Cambiare la lingua, come detto, serve a riprogrammare le menti. Ma le menti, per conservare l’illusione di funzionare in autonomia, necessitano di un “software” filosofico capace di restituire un senso anche al non-senso. Questa filosofia-guida, a mio avviso, è chiaramente rintracciabile nel Relativismo Culturale, una piattaforma di pensiero ispirata alla negazione d’ogni pensiero che predica l’iper-tolleranza per meglio praticare la tirannia. Esagero? Giudicate voi.
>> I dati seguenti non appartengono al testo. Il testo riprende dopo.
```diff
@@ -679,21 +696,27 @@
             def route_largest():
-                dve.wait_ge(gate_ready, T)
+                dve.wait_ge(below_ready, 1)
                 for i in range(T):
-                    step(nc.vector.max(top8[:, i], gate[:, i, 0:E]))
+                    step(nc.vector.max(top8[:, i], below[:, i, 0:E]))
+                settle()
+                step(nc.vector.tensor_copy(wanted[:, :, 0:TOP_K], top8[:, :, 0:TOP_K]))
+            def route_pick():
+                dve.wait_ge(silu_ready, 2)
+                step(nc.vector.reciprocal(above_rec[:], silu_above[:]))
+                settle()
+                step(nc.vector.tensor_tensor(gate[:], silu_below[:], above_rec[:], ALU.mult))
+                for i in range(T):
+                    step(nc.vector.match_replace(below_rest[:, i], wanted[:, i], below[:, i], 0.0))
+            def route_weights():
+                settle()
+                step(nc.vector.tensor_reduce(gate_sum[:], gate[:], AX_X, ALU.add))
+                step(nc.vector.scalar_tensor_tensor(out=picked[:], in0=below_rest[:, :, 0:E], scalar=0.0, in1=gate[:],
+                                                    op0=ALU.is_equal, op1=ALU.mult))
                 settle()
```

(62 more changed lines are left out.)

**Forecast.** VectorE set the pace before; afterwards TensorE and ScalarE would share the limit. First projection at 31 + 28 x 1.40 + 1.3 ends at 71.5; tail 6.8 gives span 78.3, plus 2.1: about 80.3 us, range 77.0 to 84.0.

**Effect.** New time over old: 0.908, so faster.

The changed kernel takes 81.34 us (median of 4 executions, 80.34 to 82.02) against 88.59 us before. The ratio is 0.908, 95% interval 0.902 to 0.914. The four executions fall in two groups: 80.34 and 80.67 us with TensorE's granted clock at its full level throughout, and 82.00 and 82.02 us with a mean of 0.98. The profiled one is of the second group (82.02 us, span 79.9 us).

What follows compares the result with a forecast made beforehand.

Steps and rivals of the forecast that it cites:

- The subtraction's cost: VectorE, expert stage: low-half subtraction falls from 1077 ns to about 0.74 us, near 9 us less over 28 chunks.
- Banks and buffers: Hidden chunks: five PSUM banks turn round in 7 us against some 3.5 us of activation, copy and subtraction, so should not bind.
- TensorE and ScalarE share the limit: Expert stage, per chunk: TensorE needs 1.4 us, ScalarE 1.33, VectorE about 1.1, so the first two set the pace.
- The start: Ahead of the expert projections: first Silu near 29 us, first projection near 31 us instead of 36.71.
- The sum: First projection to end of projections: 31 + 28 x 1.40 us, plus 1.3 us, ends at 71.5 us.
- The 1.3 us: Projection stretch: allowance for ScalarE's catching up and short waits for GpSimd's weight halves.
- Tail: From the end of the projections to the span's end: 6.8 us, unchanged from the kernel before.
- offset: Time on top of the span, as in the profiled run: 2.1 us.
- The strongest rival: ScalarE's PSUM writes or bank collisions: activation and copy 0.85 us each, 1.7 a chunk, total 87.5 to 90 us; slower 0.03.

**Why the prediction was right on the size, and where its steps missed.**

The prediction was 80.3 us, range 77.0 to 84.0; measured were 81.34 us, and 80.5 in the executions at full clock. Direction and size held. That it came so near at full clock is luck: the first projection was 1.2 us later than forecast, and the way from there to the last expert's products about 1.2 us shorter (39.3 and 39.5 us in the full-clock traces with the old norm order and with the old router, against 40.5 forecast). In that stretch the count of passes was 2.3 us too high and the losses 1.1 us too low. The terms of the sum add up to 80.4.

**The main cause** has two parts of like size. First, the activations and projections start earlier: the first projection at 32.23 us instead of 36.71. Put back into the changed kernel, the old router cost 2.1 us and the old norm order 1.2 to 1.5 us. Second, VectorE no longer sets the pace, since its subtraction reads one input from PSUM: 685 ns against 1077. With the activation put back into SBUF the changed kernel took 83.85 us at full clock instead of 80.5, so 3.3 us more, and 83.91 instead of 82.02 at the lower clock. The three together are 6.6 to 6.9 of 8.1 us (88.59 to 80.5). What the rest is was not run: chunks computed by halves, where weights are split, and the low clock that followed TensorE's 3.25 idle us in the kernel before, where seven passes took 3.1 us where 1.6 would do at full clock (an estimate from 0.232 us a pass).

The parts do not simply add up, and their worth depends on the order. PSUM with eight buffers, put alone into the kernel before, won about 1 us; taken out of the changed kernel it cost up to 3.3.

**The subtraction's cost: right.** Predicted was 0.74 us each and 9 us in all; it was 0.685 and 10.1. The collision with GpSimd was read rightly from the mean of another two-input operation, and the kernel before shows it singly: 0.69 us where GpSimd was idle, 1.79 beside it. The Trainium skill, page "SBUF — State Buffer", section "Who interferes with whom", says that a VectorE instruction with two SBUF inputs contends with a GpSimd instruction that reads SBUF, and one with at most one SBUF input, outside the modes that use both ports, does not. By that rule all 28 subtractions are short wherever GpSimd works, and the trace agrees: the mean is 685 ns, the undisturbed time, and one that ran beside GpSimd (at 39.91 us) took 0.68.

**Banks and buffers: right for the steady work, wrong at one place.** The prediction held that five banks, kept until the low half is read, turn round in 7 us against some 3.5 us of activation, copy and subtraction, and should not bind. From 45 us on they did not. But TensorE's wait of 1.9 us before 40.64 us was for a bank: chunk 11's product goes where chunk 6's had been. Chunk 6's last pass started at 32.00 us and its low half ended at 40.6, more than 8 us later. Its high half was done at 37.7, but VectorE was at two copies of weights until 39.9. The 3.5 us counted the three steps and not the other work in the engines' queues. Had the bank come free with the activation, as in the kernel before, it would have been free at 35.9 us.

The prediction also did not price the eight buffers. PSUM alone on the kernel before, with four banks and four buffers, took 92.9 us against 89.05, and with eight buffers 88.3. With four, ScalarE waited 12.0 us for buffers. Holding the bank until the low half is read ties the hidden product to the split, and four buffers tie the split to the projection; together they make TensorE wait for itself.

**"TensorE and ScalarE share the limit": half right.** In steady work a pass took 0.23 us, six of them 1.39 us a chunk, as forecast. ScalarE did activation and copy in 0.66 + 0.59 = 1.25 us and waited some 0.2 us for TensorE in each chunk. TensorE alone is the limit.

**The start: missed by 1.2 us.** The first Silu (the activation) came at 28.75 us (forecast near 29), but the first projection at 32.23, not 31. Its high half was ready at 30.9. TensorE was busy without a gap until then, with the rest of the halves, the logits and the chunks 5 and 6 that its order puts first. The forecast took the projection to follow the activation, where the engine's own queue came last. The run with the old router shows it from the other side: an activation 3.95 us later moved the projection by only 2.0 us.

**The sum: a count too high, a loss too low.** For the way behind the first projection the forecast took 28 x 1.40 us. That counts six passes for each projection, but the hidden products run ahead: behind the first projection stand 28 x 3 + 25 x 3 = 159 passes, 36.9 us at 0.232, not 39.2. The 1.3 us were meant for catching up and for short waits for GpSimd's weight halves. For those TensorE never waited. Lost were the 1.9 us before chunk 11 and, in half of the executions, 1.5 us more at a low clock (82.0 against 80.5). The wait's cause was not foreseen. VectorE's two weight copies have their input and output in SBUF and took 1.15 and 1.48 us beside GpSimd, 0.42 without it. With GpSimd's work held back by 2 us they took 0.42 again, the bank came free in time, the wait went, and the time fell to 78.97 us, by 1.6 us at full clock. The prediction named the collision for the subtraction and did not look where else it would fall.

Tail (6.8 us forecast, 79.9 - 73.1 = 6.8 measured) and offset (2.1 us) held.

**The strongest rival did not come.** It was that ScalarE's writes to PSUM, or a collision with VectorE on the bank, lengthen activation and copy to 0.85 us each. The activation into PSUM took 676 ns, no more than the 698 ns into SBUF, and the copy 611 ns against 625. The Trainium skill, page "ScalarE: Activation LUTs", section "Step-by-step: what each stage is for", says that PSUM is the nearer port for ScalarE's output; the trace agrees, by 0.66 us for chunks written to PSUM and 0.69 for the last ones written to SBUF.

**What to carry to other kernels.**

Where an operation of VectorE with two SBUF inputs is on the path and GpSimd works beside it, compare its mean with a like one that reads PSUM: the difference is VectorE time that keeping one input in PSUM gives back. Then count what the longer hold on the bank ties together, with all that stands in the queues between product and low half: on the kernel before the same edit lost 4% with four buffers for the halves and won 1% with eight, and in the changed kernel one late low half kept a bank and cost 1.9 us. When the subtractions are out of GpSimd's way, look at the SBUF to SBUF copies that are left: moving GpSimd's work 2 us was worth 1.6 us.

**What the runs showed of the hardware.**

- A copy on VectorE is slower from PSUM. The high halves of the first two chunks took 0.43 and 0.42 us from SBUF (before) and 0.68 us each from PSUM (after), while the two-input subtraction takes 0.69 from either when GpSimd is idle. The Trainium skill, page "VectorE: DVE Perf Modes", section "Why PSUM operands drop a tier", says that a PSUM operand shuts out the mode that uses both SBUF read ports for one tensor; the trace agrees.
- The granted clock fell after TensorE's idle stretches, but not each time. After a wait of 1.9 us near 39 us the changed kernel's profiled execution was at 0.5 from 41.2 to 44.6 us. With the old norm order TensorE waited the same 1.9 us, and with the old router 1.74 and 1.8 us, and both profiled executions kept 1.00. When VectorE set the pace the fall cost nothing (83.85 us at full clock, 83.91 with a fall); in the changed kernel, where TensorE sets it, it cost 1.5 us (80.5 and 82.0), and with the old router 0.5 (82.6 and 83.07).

Con la surreale giustificazione del rispetto delle diversità (ma a nulla di effettivamente diverso, in realtà, è più concesso di esistere), questa corrente di non-pensiero chiama padri e madri “genitore 1” e “genitore 2”, mette al bando i sostantivi maschili, corregge la trama delle opere liriche, infila mutandoni di legno alle statue ed offre riparo culturale a chi trasforma Gesù in Perù, arrivando persino ad invocare, ora, l’abbattimento sistematico di quei monumenti che darebbero equivoca testimonianza delle “epoche buie” del nostro passato.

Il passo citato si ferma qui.